Bernd Vogel: „Alle Angst vor der Zukunft überwunden …“ Mit Dietrich Bonhoeffer im Gespräch, Kohlhammer, Stuttgart 2020, ISBN 978-3-17-038671-6, 162 Seiten, 19,00 €

„Alle Angst vor der Zukunft überwunden …“

Ein gutes, ein echtes Gespräch: Wann kann davon die Rede sein? Aus der Kommunikationstheorie gibt es dazu viel zu sagen. Was aber kann ein Theologe zu dieser Frage beitragen; ein hingerichteter

Widerstandskämpfer, weltweit verehrter, oft auch verklärter evangelischer Pastor: Dietrich Bonhoeffer? Und worin könnte die Bedeutung dieser Frage für die Gegenwart und die Zukunft des 21. Jahrhunderts liegen?
Bernd Vogel, als Gemeindepastor und viele Jahre auch als Schulpastor tätig, darüber hinaus Vorsitzender des Dietrich-Bonhoeffer-Vereins, beantwortet beide Fragen gleich zu Beginn der kurzen Hinführung seines Buches: „Er war ein Meister des Gesprächs. Wir leben in einer Zeit, in der die Zukunft der Menschheit gelingende Kommunikation über Wesentliches erfordert.“ (7) Aus diesem Grund möchte Vogel den*die Leser*in des 21. Jahrhunderts mit Bonhoeffer ins Gespräch bringen.

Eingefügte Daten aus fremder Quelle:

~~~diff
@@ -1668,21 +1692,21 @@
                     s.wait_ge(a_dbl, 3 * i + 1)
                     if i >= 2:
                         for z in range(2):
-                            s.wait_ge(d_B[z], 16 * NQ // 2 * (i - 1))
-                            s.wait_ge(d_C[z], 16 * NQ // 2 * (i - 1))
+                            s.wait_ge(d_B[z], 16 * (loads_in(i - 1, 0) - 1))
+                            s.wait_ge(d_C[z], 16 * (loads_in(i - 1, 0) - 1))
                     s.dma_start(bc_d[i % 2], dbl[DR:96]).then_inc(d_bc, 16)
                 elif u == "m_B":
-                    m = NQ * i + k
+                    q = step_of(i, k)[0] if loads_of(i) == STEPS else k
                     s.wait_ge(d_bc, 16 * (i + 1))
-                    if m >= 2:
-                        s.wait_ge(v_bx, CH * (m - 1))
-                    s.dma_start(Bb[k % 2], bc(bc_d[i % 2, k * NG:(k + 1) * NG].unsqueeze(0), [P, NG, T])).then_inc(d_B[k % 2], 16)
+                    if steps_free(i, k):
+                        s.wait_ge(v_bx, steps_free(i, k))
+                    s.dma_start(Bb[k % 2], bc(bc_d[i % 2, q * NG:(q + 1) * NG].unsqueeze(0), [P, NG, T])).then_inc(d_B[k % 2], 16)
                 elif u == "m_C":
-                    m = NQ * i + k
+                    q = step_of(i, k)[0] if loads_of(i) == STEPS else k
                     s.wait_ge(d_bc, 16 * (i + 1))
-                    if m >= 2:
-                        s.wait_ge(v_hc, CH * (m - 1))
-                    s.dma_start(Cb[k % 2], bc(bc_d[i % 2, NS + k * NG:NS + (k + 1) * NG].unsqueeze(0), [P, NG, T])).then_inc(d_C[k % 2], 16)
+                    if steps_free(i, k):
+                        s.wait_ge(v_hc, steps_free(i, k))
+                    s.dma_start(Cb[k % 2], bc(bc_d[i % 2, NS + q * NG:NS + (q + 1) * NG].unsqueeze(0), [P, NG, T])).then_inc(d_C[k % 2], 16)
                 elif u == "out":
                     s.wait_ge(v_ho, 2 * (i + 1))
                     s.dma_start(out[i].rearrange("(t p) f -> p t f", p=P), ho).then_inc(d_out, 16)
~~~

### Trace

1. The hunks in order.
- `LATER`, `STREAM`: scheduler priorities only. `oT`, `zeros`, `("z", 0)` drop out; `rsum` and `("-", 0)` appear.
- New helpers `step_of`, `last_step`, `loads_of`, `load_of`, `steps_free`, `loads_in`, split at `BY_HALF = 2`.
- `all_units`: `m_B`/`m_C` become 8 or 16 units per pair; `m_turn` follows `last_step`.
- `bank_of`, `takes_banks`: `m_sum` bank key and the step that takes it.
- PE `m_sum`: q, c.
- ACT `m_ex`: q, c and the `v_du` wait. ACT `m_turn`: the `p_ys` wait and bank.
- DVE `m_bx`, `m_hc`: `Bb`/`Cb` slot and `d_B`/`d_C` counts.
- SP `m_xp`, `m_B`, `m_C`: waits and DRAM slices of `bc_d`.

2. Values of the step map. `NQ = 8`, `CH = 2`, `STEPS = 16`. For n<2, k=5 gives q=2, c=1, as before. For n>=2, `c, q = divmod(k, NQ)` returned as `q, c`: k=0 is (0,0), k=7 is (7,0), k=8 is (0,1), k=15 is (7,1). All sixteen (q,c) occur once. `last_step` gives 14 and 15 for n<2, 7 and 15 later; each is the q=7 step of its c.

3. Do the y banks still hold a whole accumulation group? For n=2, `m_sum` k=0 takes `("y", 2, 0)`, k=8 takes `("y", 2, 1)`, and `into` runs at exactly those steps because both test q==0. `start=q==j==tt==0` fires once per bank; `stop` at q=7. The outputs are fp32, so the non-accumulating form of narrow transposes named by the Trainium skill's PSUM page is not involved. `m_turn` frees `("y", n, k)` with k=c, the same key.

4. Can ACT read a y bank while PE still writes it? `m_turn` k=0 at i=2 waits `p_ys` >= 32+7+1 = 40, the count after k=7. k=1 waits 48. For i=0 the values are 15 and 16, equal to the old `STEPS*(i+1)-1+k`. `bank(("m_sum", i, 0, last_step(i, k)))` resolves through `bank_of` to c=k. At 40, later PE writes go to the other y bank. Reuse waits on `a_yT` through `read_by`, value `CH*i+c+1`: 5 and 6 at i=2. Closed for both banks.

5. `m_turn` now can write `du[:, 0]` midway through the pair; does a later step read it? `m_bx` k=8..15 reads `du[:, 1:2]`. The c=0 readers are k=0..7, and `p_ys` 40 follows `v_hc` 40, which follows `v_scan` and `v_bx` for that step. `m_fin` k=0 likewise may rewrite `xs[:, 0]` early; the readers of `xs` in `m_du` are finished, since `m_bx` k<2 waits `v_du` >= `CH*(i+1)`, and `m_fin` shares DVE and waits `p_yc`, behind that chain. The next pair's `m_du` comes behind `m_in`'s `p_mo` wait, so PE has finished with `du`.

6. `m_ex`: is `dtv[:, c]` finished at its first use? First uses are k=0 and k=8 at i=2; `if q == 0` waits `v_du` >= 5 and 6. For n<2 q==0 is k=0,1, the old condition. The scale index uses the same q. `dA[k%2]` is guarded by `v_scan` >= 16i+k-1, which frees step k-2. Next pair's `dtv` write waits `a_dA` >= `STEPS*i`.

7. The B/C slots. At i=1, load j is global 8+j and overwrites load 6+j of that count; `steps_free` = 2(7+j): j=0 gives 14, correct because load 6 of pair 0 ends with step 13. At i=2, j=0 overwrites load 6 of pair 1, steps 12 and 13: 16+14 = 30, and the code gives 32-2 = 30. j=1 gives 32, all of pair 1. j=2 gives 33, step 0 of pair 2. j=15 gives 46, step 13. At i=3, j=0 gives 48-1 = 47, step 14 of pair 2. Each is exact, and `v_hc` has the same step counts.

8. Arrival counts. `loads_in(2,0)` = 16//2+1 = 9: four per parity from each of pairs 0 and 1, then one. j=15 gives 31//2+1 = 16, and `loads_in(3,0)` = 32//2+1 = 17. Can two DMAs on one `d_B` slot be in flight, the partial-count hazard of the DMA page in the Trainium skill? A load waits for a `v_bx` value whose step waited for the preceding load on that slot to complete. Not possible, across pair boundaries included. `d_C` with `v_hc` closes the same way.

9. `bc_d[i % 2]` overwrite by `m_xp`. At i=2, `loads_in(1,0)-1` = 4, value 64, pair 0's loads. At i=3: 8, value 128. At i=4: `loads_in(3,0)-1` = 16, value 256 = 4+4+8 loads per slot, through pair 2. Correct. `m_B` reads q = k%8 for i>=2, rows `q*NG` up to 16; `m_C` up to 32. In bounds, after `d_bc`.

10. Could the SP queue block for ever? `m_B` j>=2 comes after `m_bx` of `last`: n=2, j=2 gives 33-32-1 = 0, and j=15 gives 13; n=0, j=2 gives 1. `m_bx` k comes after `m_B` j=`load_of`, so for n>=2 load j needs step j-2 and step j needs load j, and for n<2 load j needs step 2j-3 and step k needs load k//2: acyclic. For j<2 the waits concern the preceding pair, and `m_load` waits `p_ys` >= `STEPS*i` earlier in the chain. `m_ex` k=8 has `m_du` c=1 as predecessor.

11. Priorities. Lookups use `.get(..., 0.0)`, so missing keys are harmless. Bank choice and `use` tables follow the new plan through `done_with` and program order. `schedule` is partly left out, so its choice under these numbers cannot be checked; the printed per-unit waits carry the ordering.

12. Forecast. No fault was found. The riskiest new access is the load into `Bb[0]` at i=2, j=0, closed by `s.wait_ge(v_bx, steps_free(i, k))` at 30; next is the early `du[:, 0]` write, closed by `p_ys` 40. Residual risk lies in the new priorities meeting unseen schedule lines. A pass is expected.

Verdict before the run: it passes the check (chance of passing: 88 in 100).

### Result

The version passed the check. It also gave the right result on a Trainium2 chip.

Es ist charakteristisch für Gespräche, dass die beteiligten Personen in der Regel nicht vorher wissen, wie das Gespräch verläuft und was am Ende für sie selbst dabei herauskommt. Damit ließe sich auch ein echtes Gespräch von einem inszenierten und unechten Gespräch abgrenzen. In einem echten Gespräch passiert also etwas – mit den beteiligten Personen selbst und unmittelbar: auf vielen verschiedenen Ebenen, nicht nur auf der reinen Sachebene des gesprochenen Inhaltes, sondern ganz entscheidend auch auf der subjektiven Beziehungsebene. Das wissen wir spätestens seit Friedemann Schulz von Thuns „Miteinander reden“. Insofern ist jedes echte Gespräch immer zugleich ein Abenteuer. In diesem Sinne ist dann wohl auch der letzte Satz der knappen Hinführung zu verstehen: „Und damit geht das Abenteuer los.“ (7)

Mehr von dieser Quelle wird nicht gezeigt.